The likelihood of me writing more A/R fan fiction is small. That is for two reasons: first, I did NOT like KLG and I make no secret that I have fallen out of love with the Adama character. It's kind of hard to write shippy fanfiction about a character that you find disappointing, so unless something happens on the show to redeem him in my eyes, I probably won't be featuring him as leading man in my stories; and second, I'm mom to a toddler; I have a house, a husband, and a full-time job that is becoming increasingly demanding. I had a brief time where I dedicated probably too much time to this fandom but real life has firmly re-asserted itself as priority. That's the truth of it and if you've heard otherwise, someone didn't have their facts correct.

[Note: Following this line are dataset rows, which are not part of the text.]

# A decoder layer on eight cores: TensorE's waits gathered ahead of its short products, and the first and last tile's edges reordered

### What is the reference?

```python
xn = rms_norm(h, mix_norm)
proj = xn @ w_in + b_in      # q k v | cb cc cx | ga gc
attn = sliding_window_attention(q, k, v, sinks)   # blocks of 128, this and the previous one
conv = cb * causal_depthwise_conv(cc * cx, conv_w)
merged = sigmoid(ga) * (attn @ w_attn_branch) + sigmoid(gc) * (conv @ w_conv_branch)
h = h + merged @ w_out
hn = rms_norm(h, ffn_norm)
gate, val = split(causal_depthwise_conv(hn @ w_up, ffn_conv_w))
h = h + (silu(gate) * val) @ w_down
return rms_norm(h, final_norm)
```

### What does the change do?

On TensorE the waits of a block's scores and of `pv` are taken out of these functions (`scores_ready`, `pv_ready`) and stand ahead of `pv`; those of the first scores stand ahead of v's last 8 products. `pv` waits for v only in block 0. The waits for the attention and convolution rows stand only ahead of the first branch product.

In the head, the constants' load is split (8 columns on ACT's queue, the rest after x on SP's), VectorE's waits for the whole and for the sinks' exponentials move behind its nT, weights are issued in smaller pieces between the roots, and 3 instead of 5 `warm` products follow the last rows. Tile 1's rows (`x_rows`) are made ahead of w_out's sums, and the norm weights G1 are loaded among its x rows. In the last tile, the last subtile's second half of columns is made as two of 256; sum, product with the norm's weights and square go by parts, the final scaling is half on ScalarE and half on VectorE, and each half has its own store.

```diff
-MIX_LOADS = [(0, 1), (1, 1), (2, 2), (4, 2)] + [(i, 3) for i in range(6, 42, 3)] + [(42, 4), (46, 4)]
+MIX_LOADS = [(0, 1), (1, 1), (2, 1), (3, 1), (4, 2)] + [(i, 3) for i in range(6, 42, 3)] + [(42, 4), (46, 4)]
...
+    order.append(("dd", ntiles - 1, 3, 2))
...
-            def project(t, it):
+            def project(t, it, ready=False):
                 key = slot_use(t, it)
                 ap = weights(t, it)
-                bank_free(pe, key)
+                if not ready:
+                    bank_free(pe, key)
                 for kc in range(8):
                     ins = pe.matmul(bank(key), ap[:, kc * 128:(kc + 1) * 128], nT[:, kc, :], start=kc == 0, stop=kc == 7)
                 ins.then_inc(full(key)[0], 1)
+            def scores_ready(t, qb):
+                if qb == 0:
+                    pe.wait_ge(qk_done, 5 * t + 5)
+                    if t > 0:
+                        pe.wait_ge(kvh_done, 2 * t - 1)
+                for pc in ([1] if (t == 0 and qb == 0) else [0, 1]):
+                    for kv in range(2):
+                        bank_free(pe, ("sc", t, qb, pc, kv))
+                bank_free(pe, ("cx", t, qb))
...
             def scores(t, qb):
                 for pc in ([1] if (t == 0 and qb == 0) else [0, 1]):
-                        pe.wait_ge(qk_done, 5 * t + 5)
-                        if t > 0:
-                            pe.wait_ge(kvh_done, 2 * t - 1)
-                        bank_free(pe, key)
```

I've been holding this fic back for about 2 weeks trying to figure out if I liked it or not and if it was the right tone for a semi-satisfying, if not bittersweet, end to this series. I had setup back in "Till the Summer Brings Us Back" the fact that she may have foreseen his shooting but I became intrigued with the idea that she could have warned him but chose not to based on faith. Just how deep is her conviction? Just how far would she or could she go and who and how much would she sacrifice in her quest to guide the Fleet to salvation? In the end, are Laura and Adama really the same person (see his actions in "You Can't Go Home Again"), except she has a bigger and broader vision? Or are they both just nuts? That's for you to decide.

I sincerely hope you have enjoyed this brief journey and many thanks to those of you who have told me you liked it in reviews. I will probably write a Roslin story here and there (because she's my girl!), as life permits but until then, it's been a pleasure.